Which gets back to a point that somebody made a few weeks ago in an article that I read that there's a very short half-life for new ideas. The competitive advantage that one gets from recognizing a new idea is very short. Because all this information is so available in the public domain, there are people out there who are as smart as we are -- or smarter -- coming to the same conclusions based on the availability of information.
MLB.com: Because of that, do you think teams are always looking for the next thing?
Alderson: Some teams are. I can tell you, we don't spend a lot of time chasing the next big idea. We spend a lot of time trying to execute on the last big idea. Again, if you assume that new ideas, that the confidentiality of new ideas, insights and edges is relatively short because of public access, because of executive movement among teams, unless it's such a fundamental idea that you can't afford to be a few months behind the curve, I think you're better off trying to execute your strategy. I think execution is more important than ideation.
PODCAST: Listen to the full interview
MLB.com: Tony La Russa is widely credited for creating the so-called "one-inning closer" job with Dennis Eckersley during your tenure in Oakland. Having watched the way teams used their bullpens last October, do you sense any shift in the way managers are going to use their relievers going forward? Or is that a specific situation where it's a shortened time period, you have off-days built in and you can really only do something like that in the postseason?

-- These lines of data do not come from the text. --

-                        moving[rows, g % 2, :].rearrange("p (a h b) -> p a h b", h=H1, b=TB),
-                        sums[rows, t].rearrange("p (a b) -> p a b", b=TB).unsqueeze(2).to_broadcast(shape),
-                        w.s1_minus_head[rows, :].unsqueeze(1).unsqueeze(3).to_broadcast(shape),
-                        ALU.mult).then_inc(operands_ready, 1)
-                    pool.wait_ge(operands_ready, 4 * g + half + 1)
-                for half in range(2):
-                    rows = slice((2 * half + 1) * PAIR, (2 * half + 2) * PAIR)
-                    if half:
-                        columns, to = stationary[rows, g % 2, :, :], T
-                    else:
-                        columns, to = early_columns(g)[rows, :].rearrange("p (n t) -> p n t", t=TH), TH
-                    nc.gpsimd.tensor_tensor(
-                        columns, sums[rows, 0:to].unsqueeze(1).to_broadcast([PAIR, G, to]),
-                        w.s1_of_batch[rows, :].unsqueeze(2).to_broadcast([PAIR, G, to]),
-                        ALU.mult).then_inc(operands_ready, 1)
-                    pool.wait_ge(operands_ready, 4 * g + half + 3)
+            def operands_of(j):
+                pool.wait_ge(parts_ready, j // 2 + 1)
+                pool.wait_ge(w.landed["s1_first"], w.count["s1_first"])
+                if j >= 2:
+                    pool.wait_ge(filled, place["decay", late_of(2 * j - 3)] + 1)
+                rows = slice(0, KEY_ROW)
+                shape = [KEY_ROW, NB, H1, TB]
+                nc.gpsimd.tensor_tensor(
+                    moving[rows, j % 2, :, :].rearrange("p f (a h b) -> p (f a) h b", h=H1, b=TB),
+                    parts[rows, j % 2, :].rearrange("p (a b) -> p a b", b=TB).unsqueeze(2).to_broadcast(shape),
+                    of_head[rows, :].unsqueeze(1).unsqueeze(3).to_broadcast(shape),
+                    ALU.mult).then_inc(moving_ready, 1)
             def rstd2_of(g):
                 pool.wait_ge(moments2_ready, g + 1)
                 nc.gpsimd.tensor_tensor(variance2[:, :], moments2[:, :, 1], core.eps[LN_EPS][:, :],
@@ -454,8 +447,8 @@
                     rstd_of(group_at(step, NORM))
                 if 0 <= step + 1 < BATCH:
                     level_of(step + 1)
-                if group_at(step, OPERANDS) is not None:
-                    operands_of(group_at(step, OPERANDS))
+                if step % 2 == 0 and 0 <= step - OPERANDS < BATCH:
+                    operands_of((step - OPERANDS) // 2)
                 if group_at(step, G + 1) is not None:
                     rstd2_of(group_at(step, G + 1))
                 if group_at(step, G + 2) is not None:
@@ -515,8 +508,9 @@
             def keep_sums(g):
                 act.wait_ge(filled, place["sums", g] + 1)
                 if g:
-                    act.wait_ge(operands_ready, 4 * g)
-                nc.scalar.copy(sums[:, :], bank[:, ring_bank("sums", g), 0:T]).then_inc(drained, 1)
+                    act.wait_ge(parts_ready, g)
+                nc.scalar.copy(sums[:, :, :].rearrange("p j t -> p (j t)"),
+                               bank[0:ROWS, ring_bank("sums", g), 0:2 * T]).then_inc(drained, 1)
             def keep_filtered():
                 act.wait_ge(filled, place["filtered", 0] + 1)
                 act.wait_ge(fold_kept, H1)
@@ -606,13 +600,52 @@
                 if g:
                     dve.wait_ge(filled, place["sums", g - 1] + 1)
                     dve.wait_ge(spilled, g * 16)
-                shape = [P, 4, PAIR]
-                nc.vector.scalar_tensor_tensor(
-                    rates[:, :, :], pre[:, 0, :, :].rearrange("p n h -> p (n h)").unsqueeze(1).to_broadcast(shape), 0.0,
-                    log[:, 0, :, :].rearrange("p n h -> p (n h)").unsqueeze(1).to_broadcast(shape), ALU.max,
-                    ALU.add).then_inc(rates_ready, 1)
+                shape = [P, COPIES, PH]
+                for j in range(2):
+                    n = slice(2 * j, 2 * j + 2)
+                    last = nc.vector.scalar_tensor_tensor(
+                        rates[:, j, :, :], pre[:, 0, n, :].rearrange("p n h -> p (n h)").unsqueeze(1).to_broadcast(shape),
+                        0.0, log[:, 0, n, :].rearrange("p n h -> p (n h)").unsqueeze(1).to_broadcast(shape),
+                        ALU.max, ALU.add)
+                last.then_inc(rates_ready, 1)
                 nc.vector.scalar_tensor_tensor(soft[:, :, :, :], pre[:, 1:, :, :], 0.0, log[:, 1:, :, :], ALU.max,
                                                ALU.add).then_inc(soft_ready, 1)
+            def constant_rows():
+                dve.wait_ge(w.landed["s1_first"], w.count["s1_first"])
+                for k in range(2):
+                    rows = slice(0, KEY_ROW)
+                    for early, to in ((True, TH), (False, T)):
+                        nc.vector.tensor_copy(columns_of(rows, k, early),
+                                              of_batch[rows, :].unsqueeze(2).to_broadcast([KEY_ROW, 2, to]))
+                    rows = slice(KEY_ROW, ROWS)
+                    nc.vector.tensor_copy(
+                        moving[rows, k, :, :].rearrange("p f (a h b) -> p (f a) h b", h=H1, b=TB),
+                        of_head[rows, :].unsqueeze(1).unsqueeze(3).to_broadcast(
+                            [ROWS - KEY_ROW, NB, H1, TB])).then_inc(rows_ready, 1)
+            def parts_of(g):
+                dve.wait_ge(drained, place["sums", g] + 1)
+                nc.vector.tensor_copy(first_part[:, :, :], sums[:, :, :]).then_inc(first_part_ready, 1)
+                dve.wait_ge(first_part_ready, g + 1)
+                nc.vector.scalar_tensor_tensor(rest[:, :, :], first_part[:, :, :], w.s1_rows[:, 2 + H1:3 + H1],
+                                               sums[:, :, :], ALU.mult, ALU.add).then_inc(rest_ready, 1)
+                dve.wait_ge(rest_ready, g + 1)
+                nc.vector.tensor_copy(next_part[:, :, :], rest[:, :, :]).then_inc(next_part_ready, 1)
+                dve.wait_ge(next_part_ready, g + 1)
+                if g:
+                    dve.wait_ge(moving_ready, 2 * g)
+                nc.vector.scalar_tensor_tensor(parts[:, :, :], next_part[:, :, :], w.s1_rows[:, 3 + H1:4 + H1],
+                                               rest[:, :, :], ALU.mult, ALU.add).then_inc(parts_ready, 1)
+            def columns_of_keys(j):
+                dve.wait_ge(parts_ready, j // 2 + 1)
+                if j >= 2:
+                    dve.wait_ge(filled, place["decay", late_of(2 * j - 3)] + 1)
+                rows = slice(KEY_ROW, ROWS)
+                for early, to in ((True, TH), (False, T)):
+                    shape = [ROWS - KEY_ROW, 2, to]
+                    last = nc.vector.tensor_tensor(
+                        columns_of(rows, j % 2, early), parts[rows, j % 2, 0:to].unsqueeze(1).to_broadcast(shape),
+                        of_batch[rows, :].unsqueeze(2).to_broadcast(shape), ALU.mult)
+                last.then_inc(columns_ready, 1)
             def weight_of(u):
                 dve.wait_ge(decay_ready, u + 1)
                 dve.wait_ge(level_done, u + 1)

Alderson: I think it's tougher to do in the regular season. You might see it bleed over into the last few weeks of a season. But I think the importance of what happened in the World Series is that it did cause people to think differently about how relief pitching is used. So while we might not see a duplication of what happened in the World Series, I think you might see some innovation. I think you saw some of that in the regular season -- I'm thinking about Cleveland using earlier in the game. Those ideas have been around a while, but once you have someone successfully employ a new idea, even if it's a small variation, people will tend to copy it.